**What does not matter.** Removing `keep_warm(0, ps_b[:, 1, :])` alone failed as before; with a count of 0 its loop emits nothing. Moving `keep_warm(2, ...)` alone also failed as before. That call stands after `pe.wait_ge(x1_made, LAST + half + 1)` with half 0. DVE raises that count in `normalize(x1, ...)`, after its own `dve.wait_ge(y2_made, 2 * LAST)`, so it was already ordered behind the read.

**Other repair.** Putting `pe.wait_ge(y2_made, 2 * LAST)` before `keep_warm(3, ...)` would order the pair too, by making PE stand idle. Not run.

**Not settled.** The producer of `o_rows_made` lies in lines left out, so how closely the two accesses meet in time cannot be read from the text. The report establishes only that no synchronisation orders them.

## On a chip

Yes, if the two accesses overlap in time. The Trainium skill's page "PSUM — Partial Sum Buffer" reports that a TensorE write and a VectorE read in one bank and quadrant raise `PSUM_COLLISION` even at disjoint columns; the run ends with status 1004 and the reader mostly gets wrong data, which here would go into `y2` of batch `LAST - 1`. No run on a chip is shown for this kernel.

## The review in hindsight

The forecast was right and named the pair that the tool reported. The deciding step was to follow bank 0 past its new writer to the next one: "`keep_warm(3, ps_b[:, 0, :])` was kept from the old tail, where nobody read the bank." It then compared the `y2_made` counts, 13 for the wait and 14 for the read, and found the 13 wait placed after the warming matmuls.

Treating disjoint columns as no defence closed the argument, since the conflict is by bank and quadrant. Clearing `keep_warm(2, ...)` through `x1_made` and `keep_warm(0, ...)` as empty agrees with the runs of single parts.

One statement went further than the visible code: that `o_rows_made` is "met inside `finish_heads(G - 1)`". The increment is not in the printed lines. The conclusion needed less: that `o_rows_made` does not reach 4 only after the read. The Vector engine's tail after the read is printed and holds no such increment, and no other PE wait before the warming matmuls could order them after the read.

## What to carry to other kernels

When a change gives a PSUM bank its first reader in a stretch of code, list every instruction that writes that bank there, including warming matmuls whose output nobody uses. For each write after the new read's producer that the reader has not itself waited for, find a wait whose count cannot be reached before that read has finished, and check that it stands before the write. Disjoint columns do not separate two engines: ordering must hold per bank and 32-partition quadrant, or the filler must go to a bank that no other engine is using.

* YOUR OBJECTIVE
Find how many lines in the listing above contain the word "producer", then state that number by itself.

* SOLUTION FOR THIS TASK
2